Sognare e credere in qualcosa in questa vita danno una mano a superare momenti difficili che è possibile attraversare. Immaginate se smettessimo di sognare, oppure se iniziassimo a sognare troppo tardi. Faccia a faccia col futuro, sognare qualcosa, qualsiasi cosa, di grande e grandioso potrebbe rendere la difficoltà un po’ meno temibile. Probabilmente questo è solo un pensiero, uno dei tanti che mi sono venuti in mente guardando la Premier League questo fine settimana: pensa a tutti i ragazzini che intraprendono la carriera da calciatori sognando di presenziare in Champions League.
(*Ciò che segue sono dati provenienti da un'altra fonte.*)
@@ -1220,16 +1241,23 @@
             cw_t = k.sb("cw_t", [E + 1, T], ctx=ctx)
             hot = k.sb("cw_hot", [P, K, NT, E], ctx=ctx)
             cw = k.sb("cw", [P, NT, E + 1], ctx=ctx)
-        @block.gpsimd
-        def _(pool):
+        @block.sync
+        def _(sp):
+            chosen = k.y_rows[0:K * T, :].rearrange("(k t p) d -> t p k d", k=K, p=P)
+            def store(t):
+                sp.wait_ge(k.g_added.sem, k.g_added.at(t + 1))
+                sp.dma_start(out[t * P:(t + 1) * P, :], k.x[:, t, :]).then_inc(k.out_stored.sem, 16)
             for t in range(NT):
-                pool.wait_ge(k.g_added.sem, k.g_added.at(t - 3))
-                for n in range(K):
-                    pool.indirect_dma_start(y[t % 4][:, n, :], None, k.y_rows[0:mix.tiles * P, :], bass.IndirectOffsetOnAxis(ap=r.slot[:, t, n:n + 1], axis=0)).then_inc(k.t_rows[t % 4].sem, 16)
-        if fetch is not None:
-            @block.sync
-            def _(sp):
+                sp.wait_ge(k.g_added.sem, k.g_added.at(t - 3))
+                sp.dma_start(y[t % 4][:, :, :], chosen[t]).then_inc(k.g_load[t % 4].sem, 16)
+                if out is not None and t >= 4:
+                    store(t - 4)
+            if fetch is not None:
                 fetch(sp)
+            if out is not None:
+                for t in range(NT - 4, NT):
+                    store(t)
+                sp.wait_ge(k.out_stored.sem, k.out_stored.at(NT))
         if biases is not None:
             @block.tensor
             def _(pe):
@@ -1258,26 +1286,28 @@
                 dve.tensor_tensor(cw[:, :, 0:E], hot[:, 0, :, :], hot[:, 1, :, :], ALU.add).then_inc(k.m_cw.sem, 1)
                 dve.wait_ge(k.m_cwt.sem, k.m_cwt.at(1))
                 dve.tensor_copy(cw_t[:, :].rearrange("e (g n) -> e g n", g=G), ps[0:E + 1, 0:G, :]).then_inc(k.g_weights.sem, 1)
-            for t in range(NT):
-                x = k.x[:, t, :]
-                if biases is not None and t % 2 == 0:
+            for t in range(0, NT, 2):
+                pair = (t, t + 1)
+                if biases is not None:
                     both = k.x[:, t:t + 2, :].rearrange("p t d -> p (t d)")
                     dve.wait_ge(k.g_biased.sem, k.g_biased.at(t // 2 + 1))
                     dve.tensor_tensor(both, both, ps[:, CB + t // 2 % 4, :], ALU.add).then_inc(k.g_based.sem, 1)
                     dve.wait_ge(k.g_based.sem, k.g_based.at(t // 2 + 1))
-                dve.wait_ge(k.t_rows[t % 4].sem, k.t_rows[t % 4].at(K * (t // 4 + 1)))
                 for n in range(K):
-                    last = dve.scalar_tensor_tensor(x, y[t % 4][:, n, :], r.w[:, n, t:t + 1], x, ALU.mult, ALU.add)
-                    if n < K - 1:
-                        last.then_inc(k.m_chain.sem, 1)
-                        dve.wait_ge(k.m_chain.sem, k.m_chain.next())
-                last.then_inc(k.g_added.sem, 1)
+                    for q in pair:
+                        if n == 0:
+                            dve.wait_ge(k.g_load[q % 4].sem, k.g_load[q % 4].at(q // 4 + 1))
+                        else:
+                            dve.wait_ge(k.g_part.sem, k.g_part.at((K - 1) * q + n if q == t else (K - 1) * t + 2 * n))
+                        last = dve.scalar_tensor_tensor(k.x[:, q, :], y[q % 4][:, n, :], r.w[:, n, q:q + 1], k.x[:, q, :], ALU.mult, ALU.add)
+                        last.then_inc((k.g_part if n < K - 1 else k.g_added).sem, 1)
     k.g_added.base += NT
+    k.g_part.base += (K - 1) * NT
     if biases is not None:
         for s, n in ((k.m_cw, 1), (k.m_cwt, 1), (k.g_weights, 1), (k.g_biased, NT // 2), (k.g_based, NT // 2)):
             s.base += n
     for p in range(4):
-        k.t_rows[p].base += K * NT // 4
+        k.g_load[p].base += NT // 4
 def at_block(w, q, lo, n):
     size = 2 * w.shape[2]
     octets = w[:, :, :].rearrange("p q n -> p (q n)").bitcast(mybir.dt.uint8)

WOW, che botta. Tutti quei genitori che magari fanno anche dei gran sacrifici per mandarli alla scuola calcio. Poveri noi. Già mi immagino le telefonate alle 11 di sera: “Pronto?” “Ciao hey! Ci sarebbe da andare a prenderlo” “A. Ma diluvia, cioè c’è proprio l’alluvione” “Vai piano”. TU TU TU TU. Quindi mi faccio un sonnellino, il piccolino arriva alle 00.30 in stazione, mi vesto controvoglia, mi metto in auto, affronto onde alte mezzo metro e alle 2torno a casa. Tanto domani si lavora e pure quello è lavoro. Non c’è male direi, più che altro è entrare nella doccia alle 8.20 che mi scoccia un tantino. Ma alle 9 in punto o giù di lì sono al cancello.

Oggi invece no, lascio la cagnolina dopo la passeggiata e con la sigaretta elettronica passo dalle popo a raccogliere un collega. Se nel weekend c’è stata qualche bella occasione per festeggiare allora si fa tappa al bar e si sgarra con un caffè forse corretto. E che fastidio agli occhi, prima uno, poi l’altro, poi insieme, che nemmeno gli occhiali riescono a sedare. E’ come se avessi un granello di sabbia grande come una pallina all’interno. Penso al collirio, ma no. Penso ad una grattata termoatomica, ma no. Non ce la faccio, devo partire, sono già con la testa alle prossime vacanze. Peccato debbano ancora passare ben 11 mesi, undici mesi, XI mesi, e io sono in ufficio, naa.

Una mano dietro la spalla, un sorriso davanti a me, a capo di tutto questo un sogno da inseguire con tutto me stesso. Da piccolo volevo una Volvo, da grande ho visto quanto fosse inarrivabile una Maserati, non mi sono mai voluto così bene. Sono il primo.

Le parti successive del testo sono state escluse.